SSH host name where train should be executed (Only applicable if DSI_EXECUTE_ON=SSH)

host names or ip addresses

DSI_SSH_PORT

SSH host port where train should be executed (Only applicable if DSI_EXECUTE_ON=SSH)

port numbers (Default: 22)

DSI_SSH_USERNAME

SSH username for remote execution

string\

DSI_SSH_PASSWORD

SSH password for remote execution

string

DSI_SSH_HTTP_PROXY

HTTP proxy url for remote execution. This is needed if the remote machine needs the proxy for download packages and resources

string

DSI_SSH_HTTPS_PROXY

HTTPS proxy url for remote execution. This is needed if the remote machine needs the proxy for download packages and resources

string

DSI_DVC_REMOTE

Name of the dvc remote repository that has been initialized with dvc

string

Environment Variables for prediction

Environment Variable Description Allowed Values

DSI_DEBUG_MODE

Enables debug mode

true, 1 our yes for debug mode, otherwise debug is disasbled

DSI_TRAINING_BASE_URL

The base url where the prediction service should get the model from

url (e.g. https://training.OpenShift.svc

DSI_TRAINING_SERVICE_USERNAME

Username of the training service

string, required

DSI_TRAINING_SERVICE_PASSWORD

Password of the training service

string, required

DSI_PREDICTION_SERVICE_USERNAME

Username to be set as default username for accessing the service

string, required

DSI_PREDICTION_SERVICE_PASSWORD

Password to be set as default password for accessing the service

string, required

How this quickstarter is built through jenkins

The build pipeline is defined in the Jenkinsfile in the project root.

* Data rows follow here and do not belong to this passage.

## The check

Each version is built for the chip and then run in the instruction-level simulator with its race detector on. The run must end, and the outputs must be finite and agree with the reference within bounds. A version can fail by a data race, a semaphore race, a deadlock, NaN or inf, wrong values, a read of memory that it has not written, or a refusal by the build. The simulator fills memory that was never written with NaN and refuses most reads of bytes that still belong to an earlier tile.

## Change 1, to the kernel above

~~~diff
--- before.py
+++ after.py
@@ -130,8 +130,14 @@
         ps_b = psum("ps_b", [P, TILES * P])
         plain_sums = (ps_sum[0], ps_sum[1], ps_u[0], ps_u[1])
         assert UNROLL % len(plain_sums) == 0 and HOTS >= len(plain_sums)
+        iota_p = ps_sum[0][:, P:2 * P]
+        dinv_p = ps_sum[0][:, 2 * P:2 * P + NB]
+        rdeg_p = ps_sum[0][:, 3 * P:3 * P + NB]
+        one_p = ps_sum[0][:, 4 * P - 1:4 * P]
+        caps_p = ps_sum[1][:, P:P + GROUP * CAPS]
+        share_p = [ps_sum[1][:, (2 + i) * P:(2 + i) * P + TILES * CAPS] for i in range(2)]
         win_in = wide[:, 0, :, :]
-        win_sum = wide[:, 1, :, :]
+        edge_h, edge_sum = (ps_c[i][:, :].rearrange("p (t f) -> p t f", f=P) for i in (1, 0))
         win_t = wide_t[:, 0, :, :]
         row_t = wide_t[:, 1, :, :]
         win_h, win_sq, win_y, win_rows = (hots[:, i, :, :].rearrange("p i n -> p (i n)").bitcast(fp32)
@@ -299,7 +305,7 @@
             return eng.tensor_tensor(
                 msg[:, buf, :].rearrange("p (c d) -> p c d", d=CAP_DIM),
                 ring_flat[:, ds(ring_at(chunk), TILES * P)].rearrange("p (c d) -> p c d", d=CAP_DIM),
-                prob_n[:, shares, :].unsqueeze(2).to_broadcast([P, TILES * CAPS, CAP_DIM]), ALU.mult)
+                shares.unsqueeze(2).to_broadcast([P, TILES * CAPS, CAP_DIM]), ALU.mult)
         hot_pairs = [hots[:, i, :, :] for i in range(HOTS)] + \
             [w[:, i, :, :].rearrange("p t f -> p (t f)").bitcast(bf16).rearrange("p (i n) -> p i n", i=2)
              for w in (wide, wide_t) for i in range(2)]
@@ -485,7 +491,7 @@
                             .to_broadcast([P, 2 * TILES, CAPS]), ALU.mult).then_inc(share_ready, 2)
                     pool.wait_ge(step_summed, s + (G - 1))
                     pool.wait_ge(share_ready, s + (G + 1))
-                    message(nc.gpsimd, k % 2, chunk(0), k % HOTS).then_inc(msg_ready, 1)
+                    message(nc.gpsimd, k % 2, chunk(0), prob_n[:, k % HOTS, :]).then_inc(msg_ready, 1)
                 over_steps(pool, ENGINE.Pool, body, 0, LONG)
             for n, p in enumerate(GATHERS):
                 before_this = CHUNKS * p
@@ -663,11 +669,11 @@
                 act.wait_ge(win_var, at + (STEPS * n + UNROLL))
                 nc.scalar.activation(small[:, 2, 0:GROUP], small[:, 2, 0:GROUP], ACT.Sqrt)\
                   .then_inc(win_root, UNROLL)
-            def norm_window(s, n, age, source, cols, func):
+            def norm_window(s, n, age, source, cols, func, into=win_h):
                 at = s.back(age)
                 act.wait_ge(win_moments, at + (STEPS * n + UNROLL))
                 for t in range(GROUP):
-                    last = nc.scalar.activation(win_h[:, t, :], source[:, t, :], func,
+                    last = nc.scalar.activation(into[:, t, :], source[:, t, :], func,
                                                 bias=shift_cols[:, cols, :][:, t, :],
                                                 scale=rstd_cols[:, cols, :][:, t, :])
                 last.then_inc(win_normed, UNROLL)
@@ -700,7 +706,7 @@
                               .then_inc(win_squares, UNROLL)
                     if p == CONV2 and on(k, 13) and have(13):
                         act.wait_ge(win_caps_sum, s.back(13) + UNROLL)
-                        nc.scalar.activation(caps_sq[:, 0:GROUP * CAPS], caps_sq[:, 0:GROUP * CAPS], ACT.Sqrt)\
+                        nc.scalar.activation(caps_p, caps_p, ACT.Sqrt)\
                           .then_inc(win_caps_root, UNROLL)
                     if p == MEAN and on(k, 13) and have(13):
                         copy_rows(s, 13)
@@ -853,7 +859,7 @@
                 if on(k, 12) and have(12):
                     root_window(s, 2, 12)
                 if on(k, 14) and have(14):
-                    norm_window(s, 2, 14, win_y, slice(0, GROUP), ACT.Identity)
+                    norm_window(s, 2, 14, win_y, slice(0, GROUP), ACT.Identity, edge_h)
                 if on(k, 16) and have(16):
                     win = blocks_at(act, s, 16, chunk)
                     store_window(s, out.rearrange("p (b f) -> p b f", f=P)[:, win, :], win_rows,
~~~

The main stages of the pipeline are:

  1. Prepare build

  2. Sonarqube checks

  3. Build training image

  4. Deploy training pod

  5. Unittests

  6. Execute/reproduce training either on openshift pod or in ssh remote machine

  7. Integration test against the newly trained model wrapped in the flask /prediction endpoint

  8. Build prediction image

  9. Deploy prediction service

Builder slave used

Frameworks used

  • Python 3.6

  • Python Flask 1.0.2

Known limitions

  • Not ready for R models yet

  • In the case of building the docker image from behind a proxy and encountering certificate issues, adding a -k to the curl command can mitigate that, consider however the implications of disabling certificate

  • Consider moving to ssh remote server training, if you expect high and long computational load during training phase. It might cause unnecessary stress on the openshift cluster, otherwise.